If it compiles, you can go a step further, build something that detects changes, for example by parsing the syntax tree of everything changed, then check the syntax tree of the entire project which other methods / objects might be affected. In dotnet you'd do this with a Roslyn Analyzer
Most languages have an IDE which will manage the import of that object and when you rename incorrectly, it'll flag it up. If you're calling an incorrect function or variable, it'll flag it etc. Many will have refactoring tools so when you rename something through this, it'll rename all instances of that.
This is related to what I discussed in the "Searching" section. Entity fields may not be necessarily imported, so they would not be caught in this. Say you're using that field's name in a SQL query, HTTP or GraphQL request / query. This may also not be caught by IDE.
This also would not cover the case where a field is modified without necessarily changing its name, or a new field is added and now the code using that entity is not using the field.
Usually when you change your database structure, you would change the object that this is mapped into. If you were to change one without the other, that would be a monumental developer oversight. Adding a field without using it in many frameworks wouldn't necessarily break it, so it wouldn't be a bad change per se.
Any change you make to persistence should reflect as a bare minimum, the object data gets mapped into. This would likely be part of the same branch, and you probably shouldn't merge it until it's complete.

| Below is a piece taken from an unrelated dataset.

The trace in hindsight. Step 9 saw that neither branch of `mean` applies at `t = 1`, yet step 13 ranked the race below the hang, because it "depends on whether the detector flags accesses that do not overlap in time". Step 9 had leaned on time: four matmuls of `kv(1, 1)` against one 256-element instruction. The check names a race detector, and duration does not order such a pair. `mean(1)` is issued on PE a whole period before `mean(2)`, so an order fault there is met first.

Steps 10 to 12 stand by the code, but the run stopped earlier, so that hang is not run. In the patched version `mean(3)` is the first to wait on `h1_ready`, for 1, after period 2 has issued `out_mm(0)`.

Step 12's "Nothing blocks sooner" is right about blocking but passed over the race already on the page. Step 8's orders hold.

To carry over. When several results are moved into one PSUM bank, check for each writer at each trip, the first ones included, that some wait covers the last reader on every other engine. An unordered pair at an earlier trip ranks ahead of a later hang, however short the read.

You're looking for tooling to protect you from human errors, and nothing is going to do that. It's like asking, how can I stop myself from choking when eating. You just know to chew. If this isn't obvious, it's a good lesson in development. Make one change at a time and make it right. Don't rush off to presentation changes or logic changes until your persistence changes are complete. When you get into habits like this, it becomes steady, methodical and structured. Rushing is the best way to make mistakes and spend more time fixing them. Less haste, more speed.
For example, if I add a new field. I'd write the SQL, run it, populate a value, get that value and test it. Then I'd move on to the object mapping. I'd load it into the code, and get a bare minimum debug out to see it was loaded out, etc. etc.. Small tweak, test and confirm, small change, test and confirm. Every step is validated so when it doesn't work, you know why, you don't guess.
If it's a microservice architecture using something like openapi and code generators could be a solution. Then the proper classes / types are created during the build step.
Does not avoid the fields being unused, or service B using an older version before being rebuild.
The approach would be similar as a library, but works across different languages while changing the definition only on one place.